Question

for the following function, a) give the coordinates of any critical points and classify each point as a relative maximum, a relative minimum, or neither; b) identify intervals where the function is increasing or decreasing; c) give the coordinates of any points of inflection; d) identify intervals where the function is concave up or concave down; and e) sketch the graph. k(x)=4x^4 + 16x^3

Explanation:

Step1: Find the first - derivative

Differentiate $k(x)=4x^{4}+16x^{3}$ using the power rule. The power rule states that if $y = ax^{n}$, then $y^\prime=anx^{n - 1}$.
$k^\prime(x)=16x^{3}+48x^{2}=16x^{2}(x + 3)$

Step2: Find critical points

Set $k^\prime(x)=0$.
$16x^{2}(x + 3)=0$
$x = 0$ or $x=-3$
When $x=-3$, $k(-3)=4(-3)^{4}+16(-3)^{3}=4\times81-16\times27=324 - 432=-108$
When $x = 0$, $k(0)=0$
So the critical points are $(-3,-108)$ and $(0,0)$

Step3: Classify critical points

Use the first - derivative test.
Choose test points: Let's choose $x=-4$, $x=-1$ and $x = 1$
$k^\prime(-4)=16(-4)^{2}(-4 + 3)=16\times16\times(-1)<0$
$k^\prime(-1)=16(-1)^{2}(-1 + 3)=16\times1\times2>0$
$k^\prime(1)=16\times1^{2}(1 + 3)=16\times4>0$
Since $k^\prime(x)$ changes sign from negative to positive at $x=-3$, $(-3,-108)$ is a relative minimum. Since $k^\prime(x)$ does not change sign at $x = 0$, $(0,0)$ is neither a relative maximum nor a relative minimum.

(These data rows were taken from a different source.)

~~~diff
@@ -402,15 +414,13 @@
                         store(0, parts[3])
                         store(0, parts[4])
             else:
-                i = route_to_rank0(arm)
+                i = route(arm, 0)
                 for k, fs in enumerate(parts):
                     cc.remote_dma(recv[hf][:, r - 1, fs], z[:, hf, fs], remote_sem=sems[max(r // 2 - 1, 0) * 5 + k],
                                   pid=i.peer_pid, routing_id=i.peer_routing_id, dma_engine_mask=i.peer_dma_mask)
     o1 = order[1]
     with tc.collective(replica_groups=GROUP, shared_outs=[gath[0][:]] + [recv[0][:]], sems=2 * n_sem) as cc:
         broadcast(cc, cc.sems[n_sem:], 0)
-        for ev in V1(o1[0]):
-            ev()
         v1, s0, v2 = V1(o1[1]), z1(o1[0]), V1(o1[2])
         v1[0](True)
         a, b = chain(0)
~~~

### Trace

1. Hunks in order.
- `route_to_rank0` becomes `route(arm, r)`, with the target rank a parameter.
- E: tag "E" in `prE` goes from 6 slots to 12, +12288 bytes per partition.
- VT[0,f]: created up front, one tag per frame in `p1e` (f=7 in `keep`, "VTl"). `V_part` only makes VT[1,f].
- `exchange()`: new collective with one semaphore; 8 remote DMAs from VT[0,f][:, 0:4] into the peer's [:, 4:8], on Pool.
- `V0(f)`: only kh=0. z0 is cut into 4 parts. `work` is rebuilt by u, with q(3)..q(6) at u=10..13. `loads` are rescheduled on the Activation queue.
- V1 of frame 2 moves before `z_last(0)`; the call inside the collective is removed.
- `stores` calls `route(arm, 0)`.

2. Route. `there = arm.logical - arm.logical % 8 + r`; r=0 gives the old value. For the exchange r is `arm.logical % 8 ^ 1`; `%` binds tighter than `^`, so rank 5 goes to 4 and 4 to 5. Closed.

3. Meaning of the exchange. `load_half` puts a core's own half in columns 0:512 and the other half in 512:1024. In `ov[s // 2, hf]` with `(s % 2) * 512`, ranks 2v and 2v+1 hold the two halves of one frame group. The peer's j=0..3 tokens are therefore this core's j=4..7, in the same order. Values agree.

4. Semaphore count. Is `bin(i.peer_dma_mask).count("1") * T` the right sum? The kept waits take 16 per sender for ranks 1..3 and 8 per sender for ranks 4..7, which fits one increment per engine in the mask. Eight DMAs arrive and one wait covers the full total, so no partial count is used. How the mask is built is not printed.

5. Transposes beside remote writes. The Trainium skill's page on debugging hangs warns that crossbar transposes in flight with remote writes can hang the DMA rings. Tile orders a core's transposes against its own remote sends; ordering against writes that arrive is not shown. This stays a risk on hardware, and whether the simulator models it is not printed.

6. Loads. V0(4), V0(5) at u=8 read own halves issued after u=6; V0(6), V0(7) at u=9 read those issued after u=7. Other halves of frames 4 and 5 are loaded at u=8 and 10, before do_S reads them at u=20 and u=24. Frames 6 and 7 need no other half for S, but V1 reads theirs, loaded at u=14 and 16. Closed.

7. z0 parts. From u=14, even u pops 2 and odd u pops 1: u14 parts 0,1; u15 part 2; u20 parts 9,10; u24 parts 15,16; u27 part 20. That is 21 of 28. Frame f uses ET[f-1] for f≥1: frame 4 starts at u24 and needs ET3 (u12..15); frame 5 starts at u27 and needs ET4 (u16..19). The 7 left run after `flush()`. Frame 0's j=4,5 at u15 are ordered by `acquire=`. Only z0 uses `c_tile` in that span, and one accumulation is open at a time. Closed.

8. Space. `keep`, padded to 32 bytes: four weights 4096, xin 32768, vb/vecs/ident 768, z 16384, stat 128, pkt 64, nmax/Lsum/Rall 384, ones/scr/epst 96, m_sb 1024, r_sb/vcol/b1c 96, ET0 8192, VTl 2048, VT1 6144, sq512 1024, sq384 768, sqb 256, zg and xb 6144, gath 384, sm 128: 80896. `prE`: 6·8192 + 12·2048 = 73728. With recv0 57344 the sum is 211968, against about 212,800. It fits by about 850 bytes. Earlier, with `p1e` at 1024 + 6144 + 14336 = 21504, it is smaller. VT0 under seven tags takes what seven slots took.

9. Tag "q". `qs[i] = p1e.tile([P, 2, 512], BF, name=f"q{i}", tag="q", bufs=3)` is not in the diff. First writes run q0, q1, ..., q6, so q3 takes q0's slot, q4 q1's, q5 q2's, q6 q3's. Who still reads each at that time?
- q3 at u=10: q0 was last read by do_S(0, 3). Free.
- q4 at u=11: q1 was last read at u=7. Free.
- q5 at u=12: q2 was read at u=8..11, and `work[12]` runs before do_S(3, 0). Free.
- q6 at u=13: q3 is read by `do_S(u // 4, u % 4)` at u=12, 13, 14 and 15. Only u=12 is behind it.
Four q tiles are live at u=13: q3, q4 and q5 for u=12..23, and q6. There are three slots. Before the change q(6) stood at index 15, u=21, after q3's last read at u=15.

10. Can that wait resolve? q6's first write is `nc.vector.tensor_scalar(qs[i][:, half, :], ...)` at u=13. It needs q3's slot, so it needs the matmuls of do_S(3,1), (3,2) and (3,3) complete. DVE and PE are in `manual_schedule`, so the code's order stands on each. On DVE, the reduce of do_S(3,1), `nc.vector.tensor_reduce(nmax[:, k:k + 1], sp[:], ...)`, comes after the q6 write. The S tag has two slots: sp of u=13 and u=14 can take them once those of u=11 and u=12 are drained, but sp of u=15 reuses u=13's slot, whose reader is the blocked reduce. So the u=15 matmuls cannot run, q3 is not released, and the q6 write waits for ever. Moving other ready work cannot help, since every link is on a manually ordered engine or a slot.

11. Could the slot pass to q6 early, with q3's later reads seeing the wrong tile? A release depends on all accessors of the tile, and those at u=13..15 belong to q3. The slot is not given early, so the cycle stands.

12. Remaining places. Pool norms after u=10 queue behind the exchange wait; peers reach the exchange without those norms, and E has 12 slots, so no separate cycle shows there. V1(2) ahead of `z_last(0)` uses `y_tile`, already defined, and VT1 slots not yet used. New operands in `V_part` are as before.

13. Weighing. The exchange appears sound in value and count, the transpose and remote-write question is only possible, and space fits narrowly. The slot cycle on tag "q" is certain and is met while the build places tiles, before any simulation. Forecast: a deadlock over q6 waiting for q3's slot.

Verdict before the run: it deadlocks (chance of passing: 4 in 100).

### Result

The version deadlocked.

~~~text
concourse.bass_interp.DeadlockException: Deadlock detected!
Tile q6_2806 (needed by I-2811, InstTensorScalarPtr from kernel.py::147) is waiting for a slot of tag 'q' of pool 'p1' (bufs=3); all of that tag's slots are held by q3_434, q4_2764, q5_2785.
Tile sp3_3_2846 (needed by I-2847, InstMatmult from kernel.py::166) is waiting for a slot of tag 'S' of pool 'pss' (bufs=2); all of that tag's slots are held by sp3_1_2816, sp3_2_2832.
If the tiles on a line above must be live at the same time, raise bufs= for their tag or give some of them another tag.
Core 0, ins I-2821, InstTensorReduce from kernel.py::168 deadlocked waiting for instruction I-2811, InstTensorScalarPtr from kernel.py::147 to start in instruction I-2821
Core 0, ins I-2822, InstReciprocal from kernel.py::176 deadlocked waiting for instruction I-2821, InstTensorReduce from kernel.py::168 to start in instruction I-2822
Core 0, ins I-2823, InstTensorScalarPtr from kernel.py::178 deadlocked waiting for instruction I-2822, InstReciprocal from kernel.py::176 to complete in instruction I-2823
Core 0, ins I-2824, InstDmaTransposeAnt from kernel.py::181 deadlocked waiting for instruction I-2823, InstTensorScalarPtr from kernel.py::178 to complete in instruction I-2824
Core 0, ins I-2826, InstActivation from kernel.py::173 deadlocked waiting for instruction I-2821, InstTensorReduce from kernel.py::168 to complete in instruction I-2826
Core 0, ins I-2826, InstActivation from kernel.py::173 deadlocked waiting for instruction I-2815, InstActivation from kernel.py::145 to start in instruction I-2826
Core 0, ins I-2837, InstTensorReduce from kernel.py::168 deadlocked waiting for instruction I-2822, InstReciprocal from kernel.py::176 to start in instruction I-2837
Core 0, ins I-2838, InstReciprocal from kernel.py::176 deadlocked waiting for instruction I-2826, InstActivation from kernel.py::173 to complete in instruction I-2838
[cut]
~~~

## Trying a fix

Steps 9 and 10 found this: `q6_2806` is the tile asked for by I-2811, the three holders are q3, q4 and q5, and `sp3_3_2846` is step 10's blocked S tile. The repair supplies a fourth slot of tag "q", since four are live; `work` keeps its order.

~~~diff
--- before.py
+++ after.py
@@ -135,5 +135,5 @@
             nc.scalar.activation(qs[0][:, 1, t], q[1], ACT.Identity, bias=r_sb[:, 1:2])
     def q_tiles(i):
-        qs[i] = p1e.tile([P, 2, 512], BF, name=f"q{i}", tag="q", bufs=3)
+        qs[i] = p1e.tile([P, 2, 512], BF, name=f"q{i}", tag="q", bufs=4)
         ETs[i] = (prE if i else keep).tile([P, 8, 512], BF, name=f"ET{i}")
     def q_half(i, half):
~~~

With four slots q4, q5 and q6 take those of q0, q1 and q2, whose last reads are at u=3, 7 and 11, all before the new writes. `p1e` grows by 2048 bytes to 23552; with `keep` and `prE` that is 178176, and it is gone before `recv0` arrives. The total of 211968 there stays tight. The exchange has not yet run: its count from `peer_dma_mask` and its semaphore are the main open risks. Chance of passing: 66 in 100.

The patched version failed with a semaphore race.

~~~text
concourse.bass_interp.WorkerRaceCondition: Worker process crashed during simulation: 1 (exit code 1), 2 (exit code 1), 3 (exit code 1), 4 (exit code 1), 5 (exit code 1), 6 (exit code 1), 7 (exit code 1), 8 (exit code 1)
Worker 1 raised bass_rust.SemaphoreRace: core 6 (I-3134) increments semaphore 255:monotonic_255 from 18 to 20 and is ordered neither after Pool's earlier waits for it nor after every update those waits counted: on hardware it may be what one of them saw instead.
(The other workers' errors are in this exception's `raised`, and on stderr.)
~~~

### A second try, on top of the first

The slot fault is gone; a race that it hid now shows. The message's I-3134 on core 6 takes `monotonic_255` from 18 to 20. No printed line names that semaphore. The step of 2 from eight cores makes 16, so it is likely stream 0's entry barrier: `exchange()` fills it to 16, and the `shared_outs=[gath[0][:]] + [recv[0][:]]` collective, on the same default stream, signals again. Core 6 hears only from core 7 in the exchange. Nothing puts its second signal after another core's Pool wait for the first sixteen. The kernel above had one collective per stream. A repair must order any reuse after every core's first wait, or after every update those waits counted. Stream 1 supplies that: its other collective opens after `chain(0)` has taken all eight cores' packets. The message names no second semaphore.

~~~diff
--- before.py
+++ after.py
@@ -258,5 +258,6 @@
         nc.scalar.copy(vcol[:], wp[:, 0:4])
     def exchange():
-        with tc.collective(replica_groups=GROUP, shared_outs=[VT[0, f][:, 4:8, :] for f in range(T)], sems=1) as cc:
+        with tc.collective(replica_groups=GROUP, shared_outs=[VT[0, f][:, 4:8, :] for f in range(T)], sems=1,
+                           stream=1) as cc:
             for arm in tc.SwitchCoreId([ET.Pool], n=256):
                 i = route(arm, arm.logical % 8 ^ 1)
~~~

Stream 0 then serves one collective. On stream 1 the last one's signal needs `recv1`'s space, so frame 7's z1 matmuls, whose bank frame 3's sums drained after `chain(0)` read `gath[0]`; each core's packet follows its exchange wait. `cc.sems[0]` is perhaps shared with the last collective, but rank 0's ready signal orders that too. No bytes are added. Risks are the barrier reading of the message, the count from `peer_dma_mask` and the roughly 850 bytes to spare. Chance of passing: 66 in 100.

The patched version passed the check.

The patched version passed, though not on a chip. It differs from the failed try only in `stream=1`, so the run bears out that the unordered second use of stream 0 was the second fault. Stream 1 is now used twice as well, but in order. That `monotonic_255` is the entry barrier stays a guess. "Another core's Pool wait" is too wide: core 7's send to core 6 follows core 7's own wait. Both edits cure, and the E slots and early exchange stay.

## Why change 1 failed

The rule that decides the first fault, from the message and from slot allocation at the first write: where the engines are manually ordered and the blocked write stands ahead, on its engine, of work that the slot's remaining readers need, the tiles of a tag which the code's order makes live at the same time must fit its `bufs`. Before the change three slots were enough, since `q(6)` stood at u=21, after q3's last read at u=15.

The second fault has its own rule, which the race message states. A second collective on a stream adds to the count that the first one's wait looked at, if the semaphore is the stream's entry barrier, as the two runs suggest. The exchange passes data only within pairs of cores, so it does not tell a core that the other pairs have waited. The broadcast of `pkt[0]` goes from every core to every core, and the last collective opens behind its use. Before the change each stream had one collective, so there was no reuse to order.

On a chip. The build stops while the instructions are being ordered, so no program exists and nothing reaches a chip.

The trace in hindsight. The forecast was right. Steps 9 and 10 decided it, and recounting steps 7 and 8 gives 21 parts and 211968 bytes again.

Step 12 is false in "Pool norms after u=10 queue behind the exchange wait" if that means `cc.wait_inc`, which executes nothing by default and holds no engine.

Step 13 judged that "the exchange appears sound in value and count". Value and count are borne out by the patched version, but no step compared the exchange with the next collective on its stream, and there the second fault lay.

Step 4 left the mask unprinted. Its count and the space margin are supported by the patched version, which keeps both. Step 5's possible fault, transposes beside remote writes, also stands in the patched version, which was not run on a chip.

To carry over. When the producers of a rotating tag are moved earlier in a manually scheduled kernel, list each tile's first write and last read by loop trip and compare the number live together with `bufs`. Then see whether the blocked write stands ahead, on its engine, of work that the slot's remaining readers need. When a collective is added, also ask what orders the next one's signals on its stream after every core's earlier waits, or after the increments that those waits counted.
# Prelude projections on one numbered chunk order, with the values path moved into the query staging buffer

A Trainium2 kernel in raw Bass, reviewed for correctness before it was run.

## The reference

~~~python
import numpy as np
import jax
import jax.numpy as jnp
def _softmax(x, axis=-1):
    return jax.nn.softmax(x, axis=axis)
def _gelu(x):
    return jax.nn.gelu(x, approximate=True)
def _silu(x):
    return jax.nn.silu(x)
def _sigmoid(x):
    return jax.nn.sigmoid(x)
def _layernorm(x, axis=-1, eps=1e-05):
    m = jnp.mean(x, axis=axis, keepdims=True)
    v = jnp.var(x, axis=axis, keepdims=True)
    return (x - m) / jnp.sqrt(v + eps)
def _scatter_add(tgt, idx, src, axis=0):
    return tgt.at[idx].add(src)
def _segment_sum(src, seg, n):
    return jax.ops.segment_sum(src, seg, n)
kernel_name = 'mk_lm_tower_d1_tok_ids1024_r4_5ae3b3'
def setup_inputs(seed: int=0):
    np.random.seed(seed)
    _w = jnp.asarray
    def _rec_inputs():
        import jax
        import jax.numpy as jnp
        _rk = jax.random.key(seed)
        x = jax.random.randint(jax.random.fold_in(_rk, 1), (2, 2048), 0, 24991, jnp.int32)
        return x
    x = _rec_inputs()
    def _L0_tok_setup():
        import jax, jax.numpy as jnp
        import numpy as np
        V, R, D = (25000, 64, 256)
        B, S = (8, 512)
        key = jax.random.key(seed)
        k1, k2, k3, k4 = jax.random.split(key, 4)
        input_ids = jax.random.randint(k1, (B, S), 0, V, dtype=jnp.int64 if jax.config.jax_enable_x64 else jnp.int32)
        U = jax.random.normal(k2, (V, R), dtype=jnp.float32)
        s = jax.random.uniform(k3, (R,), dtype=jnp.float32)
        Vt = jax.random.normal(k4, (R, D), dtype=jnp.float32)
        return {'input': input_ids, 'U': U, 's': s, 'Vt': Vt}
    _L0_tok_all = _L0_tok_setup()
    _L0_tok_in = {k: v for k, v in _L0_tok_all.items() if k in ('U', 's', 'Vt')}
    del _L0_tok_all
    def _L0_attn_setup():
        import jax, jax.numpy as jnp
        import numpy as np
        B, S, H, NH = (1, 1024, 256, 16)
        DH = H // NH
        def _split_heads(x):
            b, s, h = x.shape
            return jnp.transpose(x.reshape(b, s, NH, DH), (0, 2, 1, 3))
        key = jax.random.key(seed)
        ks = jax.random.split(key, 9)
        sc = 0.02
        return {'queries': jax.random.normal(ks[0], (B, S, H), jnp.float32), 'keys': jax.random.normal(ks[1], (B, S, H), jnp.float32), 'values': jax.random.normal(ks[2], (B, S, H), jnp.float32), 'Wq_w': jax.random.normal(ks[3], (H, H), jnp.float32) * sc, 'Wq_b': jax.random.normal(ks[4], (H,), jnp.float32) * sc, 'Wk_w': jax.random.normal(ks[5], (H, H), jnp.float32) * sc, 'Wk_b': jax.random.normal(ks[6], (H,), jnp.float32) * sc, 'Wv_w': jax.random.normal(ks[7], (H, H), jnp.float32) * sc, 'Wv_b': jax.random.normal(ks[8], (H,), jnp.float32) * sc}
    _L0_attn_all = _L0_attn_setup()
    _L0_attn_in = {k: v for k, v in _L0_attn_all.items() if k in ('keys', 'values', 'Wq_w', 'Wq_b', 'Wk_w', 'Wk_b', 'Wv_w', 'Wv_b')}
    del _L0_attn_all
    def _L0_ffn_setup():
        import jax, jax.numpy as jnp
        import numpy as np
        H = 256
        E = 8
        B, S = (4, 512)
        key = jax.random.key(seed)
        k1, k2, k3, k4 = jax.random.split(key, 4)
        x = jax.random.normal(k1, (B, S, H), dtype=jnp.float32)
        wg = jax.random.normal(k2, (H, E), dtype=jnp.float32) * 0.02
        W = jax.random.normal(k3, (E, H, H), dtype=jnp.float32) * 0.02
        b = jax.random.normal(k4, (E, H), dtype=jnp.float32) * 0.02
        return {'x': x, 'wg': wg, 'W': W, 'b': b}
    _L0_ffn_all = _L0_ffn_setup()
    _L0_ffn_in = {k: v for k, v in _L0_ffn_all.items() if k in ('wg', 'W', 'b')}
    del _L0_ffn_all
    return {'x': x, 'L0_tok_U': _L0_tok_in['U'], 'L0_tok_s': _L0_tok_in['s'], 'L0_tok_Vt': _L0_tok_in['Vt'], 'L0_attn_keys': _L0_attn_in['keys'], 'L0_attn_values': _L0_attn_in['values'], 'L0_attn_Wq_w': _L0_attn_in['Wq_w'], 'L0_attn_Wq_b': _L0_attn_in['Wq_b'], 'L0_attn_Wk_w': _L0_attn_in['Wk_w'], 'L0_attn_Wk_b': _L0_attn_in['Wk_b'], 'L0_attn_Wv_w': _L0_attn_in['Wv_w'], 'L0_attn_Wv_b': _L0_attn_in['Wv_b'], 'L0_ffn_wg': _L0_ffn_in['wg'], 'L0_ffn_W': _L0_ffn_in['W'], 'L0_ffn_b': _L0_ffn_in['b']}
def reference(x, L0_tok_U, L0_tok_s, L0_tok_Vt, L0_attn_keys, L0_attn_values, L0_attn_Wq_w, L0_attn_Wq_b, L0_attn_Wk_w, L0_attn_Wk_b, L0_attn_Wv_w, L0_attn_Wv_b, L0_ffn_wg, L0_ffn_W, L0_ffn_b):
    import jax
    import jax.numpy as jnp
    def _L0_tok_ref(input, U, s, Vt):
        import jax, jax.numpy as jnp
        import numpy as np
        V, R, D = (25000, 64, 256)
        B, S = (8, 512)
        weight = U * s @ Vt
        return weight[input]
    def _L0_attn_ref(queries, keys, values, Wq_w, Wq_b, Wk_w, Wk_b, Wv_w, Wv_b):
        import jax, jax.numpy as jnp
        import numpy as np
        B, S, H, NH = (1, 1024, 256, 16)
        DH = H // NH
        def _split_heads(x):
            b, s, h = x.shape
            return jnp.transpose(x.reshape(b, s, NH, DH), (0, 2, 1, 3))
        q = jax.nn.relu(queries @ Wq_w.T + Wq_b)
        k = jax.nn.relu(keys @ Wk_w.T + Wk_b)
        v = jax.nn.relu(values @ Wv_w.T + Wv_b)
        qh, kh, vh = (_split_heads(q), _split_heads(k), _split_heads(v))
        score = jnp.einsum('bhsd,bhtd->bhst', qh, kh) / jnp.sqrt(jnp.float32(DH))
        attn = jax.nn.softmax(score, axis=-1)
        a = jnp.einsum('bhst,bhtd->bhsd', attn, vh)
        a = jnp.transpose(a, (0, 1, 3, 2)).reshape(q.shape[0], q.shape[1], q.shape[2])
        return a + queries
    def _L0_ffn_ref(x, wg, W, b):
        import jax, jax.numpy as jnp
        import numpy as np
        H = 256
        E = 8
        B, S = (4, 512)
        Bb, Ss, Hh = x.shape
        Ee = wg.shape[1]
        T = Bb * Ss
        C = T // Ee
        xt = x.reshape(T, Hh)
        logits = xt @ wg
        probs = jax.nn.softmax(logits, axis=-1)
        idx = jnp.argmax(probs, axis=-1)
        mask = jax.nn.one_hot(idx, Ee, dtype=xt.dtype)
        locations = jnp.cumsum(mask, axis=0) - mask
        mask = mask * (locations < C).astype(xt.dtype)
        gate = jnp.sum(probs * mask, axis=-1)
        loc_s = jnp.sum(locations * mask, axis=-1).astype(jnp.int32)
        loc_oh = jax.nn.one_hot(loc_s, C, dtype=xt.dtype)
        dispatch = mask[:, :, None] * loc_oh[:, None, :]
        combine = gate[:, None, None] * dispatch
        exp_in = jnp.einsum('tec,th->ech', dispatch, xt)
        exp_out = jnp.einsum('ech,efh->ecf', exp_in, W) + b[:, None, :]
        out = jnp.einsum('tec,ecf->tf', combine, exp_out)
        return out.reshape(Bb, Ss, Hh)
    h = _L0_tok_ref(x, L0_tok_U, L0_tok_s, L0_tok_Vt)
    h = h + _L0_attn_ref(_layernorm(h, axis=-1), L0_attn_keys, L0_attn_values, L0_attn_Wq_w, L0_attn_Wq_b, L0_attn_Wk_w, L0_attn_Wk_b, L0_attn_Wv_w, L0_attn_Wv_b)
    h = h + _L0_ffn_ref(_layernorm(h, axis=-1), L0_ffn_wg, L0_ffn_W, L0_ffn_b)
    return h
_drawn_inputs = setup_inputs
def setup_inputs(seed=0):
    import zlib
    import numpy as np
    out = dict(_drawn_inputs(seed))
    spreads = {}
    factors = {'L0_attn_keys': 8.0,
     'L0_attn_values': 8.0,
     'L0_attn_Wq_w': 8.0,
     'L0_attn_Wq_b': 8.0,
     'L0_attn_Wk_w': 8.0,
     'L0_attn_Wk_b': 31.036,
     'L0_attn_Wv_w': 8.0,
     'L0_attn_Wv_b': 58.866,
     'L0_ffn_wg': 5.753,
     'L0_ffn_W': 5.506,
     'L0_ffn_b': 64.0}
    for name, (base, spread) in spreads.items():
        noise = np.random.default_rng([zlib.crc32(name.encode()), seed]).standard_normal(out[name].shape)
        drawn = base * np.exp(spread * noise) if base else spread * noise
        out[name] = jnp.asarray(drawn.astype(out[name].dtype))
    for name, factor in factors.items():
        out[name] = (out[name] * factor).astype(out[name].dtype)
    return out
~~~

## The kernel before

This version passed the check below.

Step4: Find the second - derivative

Differentiate $k^\prime(x)=16x^{3}+48x^{2}$
$k^{\prime\prime}(x)=48x^{2}+96x=48x(x + 2)$

Step5: Find points of inflection

Set $k^{\prime\prime}(x)=0$
$48x(x + 2)=0$
$x = 0$ or $x=-2$
When $x=-2$, $k(-2)=4(-2)^{4}+16(-2)^{3}=4\times16-16\times8=64 - 128=-64$
So the points of inflection are $(0,0)$ and $(-2,-64)$

Step6: Find intervals of concavity

Choose test points: Let's choose $x=-3$, $x=-1$ and $x = 1$
$k^{\prime\prime}(-3)=48(-3)(-3 + 2)=48\times(-3)\times(-1)>0$
$k^{\prime\prime}(-1)=48(-1)(-1 + 2)=48\times(-1)\times1<0$
$k^{\prime\prime}(1)=48\times1\times(1 + 2)=48\times3>0$
The function is concave up on $(-\infty,-2)\cup(0,\infty)$ and concave down on $(-2,0)$

Step7: Find intervals of increase and decrease

The function is decreasing on $(-\infty,-3)$ and increasing on $(-3,\infty)$

Answer:

a) Critical points: $(-3,-108)$ (relative minimum), $(0,0)$ (neither)
b) Increasing on $(-3,\infty)$, decreasing on $(-\infty,-3)$
c) Points of inflection: $(0,0)$ and $(-2,-64)$
d) Concave up on $(-\infty,-2)\cup(0,\infty)$, concave down on $(-2,0)$
e) To sketch the graph: Mark the critical points $(-3,-108)$ and $(0,0)$, the points of inflection $(-2,-64)$ and $(0,0)$. The function is decreasing until $x=-3$, then increasing. It is concave up until $x=-2$, concave down from $x=-2$ to $x = 0$ and concave up again for $x>0$.